4.2 Visual Benchmark

We test the proposed approach on OTB [15], compared with 35 state-of-the-art trackers such as Staple [2], BIT [5], CNT [16], RPT [12], KCF [11], DSST [7], CSK [10], and CN [8]. The datasets of OTB contain 51 sequences annotated with different attributes including fast motion (FM), background clutter (BC), motion blur (MB), deformation (DEF), illumination variation (IV), in-plane rotation (IPR), occlusion (OCC), out-of-plane rotation (OPR), out of view (OV), and scale variation (SV).

The precision to evaluate a tracker on a sequence is associated with the Center Location Error (CLE). It denotes the average Euclidean distance between the center locations of \(r_T\) and \(r_G\), where \(r_T\) denotes the tracked bounding box and \(r_G\) denotes the ground truth. The final precision score is chosen from the precision plot for the threshold = 20 pixels. The accuracy metric of a tracker is the overlap score, which is defined as \(\frac{|r_T \cap r_G |}{|r_T \cup r_G|}\), where \(|\cdot |\) represents the number of pixels in this region. The success rate denotes the ratio of the number of successful frames (whose overlap scores are larger than a given threshold \(\varepsilon _0\)) to the total frame number. Trackers are ranked by the Area Under Curve (AUC) of each success plot.

4.3 Qualitative Comparisons

Overall Performance. The overall performance of One Pass Evaluation (OPE) is shown in Fig. 2(a) and (b). Note that only the top 10 trackers are listed. The proposed method ranks first in both precision and success plots. It achieves an 8.1% improvement in mean CLE and 10.1% improvement in success rate over KCF [11], and achieves a 3.9% improvement in mean CLE and 2.2% improvement in success rate over a recent state-of-the-art tracker Staple [2]. Besides, the proposed approach is able to run up to 40 frames per second.

Attribute-Based Comparison. Table 1 shows the attribute-based comparison between different methods, which demonstrates that our tracker outperforms others especially in case of illumination variations, scale variations, and rotations. The tracking results of the five trackers are illustrated directly in Fig. 3. Specifically, the DSST and Staple methods do not perform well in soccer sequence, of which the challenging issues are illumination variations and rotations. The proposed tracker accurately tracks the woman while the CN and KCF methods drift in walking2 sequence with the target undergoing significant scale variations. Since the proposed method updates the models adaptively, our tracker outperforms others in girl sequence when the girl’s face is severely occluded by the man’s.

Table 1. Ranked AUC scores (%) of the success rates on eleven attributes.
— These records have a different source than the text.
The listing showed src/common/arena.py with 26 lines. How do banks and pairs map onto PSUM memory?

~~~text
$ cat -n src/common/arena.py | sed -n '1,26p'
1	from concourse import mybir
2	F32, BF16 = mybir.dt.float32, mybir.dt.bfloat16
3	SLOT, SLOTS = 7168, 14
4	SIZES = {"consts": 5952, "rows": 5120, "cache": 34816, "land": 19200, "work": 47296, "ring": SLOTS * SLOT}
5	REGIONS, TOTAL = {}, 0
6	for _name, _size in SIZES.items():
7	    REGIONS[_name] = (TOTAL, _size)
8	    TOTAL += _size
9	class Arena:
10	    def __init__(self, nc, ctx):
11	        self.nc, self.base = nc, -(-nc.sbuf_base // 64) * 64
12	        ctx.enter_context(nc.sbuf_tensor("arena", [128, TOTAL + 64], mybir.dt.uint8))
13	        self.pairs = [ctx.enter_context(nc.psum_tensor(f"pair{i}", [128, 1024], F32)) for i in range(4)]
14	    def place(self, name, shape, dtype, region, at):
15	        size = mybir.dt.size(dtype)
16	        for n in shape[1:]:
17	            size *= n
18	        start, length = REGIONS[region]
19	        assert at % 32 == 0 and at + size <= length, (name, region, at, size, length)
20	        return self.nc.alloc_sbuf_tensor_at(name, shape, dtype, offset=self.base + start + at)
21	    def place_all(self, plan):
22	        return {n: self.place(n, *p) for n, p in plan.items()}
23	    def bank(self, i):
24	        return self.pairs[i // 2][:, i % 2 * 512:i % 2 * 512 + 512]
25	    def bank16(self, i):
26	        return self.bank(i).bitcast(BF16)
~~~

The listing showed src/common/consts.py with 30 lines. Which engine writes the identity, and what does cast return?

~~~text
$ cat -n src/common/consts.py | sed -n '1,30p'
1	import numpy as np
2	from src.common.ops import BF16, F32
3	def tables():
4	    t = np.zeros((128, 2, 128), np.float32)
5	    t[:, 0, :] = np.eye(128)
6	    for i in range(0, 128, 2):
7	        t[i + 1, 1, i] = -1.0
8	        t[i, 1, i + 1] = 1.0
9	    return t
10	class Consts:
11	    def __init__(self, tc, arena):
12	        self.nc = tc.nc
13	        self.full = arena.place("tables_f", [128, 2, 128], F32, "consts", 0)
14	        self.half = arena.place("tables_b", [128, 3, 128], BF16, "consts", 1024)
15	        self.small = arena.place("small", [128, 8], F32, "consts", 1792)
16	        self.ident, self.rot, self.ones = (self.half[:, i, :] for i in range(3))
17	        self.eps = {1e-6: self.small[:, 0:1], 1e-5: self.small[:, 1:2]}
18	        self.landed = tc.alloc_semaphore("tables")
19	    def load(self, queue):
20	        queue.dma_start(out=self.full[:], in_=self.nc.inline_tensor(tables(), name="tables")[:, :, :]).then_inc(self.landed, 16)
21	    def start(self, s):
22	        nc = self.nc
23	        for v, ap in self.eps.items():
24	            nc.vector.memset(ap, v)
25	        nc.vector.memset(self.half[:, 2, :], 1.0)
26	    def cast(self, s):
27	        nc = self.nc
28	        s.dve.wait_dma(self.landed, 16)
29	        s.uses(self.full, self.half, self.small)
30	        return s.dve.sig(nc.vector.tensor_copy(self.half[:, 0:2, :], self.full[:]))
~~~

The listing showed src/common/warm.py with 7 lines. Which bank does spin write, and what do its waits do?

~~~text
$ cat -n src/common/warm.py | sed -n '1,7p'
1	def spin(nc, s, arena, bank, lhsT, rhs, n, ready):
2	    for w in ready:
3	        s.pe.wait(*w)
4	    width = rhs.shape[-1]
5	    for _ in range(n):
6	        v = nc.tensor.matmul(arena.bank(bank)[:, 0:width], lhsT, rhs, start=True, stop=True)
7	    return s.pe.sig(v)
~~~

The number of sequences associated with the corresponding attribute is shown in parenthesis. The , and performance are indicated by colors.

Ablation Analysis. In order to validate the effectiveness of the key components of our approach, the comparison between the following variants is shown in Fig. 2(c): (i) the proposed method; (ii) the setting without scale estimation scheme like that in [4, 11]; (iii) the setting using the linear scale estimation scheme which is applied in [2, 7]; (iv) the setting without color information, similar to [4, 7, 11]; (v) the setting without dynamic decision fusion, similar to [2]; (vi) the setting using multi-channel filters, which is applied in [2, 7]; (vii) the setting without adaptive memories, which is similar to [2, 4, 7, 11]. The result demonstrates that each key component of the proposed approach is significantly conducive to the improvement of final tracking performance, especially the kernelized scale estimation scheme.

5 Conclusion

In this paper, we propose a novel scale estimation scheme with kernel trick by exploiting the nonlinear relationship over targets of different sizes. Besides, a dynamic decision fusion strategy is proposed to combine the color information with the HOG features, which makes the translation estimation more robust to both deformations and color changes. Moreover, we design an adaptive online learning scheme in order to decontaminate the training set, which efficiently prevents the tracker from drifting. The proposed tracker has achieved encouraging empirical performance in comparison to other state-of-the-art trackers on OTB, especially on conditions of scale variations, illumination variations, and rotations of the target.